Сам ведь я не был до конца частью Запада. То есть, немножко и был, но моя периферийность, мое положение "между" обрекало меня на этот хохот тролля. А мое периферийное западничество – на угрызения совести по этой причине.

Еще у меня имелись угрызения совести, когда я с весельем вспоминал, что мне один немецкий знакомый либерал (а как же еще!), признался, будучи слегка подшофе: что в своем гиперлиберализме и декларируемой дружбе в отношении всех и вся они так же послушны власти, как всегда бывали послушными в своей истории. И у меня имелись угрызения, потому что меня вечно тошнило от польского правого повествования, которое предполагает, что Германия, чего бы там не было, для Польши всегда останется синонимом сатаны. Драконом. Меня вечно бесило, когда я слышал извечное польское: "Как осень сменяется летом, никогда немец не станет поляку братом". Только меня и бесило, и ржать хотелось, а вот поделать ничего с этим не мог.


Southern Accents


А потом обо всем том же я думал, к примеру, на пограничном переходе между Сербской Республикой в Боснии и собственно Сербией. То была ранняя, но жаркая весна, и мы крутились по Балканам, все глубже врезаясь в нечто, что, как с укором писал Божидар Езерник, длительное время западными путешественниками определялось как "дикая Европа". Чем дальше на юг, тем чаще перед пивными стояли столики, а за столиками высиживали орлы, пьющие дешевый кофе и чай, и – с немецкой точки зрения, с точки зрения того самого порядочного, рационального и желающего всем добра в последние десятилетия, ради отличия, Берлина – просирали время собственной жизни так, что гай гудел и обломки летели.

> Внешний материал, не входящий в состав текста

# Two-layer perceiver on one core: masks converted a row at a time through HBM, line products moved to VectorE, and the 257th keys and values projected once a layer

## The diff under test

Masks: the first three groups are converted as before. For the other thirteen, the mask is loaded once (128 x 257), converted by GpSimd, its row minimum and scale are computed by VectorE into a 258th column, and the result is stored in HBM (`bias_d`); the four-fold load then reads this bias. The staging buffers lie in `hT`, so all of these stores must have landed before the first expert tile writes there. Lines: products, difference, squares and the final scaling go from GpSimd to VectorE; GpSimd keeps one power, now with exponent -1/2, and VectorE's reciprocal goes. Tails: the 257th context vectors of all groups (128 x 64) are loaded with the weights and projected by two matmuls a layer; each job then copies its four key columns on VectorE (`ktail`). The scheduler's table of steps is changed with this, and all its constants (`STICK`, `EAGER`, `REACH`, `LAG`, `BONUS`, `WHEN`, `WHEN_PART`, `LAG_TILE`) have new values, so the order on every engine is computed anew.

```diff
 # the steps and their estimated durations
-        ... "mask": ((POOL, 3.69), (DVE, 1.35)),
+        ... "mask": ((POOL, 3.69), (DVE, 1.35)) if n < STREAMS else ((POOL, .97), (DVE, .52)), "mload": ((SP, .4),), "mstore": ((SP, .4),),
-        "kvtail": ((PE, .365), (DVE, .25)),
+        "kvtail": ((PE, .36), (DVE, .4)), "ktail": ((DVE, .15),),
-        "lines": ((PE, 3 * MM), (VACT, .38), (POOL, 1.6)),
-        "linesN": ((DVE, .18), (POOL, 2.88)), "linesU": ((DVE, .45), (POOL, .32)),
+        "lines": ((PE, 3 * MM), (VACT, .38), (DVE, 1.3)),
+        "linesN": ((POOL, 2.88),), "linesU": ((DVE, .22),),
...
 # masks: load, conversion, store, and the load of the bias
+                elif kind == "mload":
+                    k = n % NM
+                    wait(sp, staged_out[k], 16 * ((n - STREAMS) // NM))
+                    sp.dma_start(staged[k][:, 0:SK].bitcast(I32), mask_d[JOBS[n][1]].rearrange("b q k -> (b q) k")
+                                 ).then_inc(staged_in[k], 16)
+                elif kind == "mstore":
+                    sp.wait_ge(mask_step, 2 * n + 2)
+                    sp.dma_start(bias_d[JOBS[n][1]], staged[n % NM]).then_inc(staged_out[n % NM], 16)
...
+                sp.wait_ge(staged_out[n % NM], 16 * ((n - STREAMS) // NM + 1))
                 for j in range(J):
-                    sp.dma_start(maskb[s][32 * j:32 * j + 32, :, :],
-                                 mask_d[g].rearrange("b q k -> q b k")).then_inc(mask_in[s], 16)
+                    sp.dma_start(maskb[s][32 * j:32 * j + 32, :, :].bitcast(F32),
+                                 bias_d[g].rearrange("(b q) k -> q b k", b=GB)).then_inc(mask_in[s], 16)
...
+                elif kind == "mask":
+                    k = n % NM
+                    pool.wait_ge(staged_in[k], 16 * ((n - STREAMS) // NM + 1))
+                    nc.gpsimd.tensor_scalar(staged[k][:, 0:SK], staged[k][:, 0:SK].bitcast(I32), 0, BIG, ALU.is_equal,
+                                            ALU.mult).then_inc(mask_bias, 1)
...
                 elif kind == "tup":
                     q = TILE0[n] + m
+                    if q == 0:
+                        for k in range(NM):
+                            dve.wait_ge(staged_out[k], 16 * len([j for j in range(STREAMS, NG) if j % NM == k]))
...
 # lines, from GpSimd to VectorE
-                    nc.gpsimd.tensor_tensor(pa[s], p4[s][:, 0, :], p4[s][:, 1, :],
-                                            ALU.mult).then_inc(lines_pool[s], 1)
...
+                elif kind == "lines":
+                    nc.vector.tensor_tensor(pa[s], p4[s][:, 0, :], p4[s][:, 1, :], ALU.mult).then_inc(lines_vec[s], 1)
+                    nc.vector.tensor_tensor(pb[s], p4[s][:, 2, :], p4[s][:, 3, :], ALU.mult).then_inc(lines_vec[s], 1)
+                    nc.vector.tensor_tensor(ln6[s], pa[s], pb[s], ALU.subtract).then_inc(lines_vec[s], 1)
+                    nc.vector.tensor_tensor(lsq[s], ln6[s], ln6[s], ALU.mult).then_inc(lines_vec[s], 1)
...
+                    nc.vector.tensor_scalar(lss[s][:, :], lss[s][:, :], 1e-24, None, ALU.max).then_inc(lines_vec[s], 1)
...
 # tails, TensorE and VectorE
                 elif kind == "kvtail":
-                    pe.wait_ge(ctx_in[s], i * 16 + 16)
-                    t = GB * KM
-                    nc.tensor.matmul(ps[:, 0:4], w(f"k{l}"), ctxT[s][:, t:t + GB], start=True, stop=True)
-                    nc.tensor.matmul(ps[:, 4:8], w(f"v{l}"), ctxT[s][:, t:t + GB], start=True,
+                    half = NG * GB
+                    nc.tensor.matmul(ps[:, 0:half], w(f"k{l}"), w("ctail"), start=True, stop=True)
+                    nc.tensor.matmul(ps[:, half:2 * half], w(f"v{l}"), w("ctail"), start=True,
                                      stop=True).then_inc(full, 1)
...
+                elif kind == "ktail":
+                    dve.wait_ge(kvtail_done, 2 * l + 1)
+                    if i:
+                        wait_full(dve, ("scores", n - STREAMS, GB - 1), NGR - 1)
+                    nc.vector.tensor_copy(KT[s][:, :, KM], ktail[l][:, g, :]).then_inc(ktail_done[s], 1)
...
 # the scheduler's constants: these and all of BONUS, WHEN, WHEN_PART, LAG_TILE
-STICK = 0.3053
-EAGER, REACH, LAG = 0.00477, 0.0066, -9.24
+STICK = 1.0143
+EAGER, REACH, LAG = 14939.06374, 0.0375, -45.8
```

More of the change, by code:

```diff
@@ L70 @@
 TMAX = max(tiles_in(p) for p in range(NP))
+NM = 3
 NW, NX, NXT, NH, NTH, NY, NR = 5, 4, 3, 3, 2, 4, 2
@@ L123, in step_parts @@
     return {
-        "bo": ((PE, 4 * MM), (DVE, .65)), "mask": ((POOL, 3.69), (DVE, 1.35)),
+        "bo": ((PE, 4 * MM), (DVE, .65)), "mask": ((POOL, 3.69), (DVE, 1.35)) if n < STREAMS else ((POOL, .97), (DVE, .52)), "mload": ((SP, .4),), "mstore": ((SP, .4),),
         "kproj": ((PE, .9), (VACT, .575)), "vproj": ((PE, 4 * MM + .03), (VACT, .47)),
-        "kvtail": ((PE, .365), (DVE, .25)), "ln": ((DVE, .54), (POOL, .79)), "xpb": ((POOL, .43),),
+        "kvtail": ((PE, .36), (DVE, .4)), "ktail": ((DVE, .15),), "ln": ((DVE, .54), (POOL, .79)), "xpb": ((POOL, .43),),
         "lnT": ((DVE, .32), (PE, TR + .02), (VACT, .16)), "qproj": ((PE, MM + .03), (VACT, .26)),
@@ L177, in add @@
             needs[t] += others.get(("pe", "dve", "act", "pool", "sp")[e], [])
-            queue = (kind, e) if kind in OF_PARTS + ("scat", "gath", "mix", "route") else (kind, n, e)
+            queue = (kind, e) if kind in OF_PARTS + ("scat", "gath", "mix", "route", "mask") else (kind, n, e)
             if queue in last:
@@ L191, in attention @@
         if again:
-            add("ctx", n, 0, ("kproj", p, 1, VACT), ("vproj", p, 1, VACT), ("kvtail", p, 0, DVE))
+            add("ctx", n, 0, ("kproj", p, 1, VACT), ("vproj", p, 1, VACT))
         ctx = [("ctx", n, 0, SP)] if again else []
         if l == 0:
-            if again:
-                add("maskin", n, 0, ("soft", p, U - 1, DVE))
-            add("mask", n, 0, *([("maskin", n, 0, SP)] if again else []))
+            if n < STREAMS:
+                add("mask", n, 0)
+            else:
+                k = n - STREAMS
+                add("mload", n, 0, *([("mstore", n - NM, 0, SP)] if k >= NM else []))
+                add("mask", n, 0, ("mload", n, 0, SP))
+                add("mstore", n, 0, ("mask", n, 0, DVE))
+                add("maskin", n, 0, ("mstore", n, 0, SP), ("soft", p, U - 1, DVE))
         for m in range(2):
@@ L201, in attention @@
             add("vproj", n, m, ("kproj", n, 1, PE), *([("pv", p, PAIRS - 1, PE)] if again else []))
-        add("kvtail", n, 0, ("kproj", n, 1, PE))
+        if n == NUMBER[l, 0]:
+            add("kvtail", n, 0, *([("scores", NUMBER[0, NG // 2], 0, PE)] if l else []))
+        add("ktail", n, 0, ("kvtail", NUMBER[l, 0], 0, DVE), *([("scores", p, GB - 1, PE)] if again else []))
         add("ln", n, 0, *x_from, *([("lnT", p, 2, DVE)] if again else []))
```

С утра до вечера. Кофе, сигарета, разговор, кофе, сигарета, разговор, смех, жалоба, жалоба, кофе, сигарета, разговор, жалоба.

Мы договаривались встретиться. Наши собеседники, когда мы им звонили, сразу же предупреждали, что у них нет времени, что работы невпроворот, что в течение нескольких ближайших часов нет ни малейшего шанса встретиться, и откладывали трубки, после чего, как будто ничего и не было, минут через двадцать высылали эсэмэску с текстом: "так где вы сидите?", приходили в течение следующих десяти минут, а потом пару часов болтали словно нанятые, так что нам уже приходилось выдумывать какие-нибудь причины, чтобы смыться. Хотя всем нам это чертовски нравилось.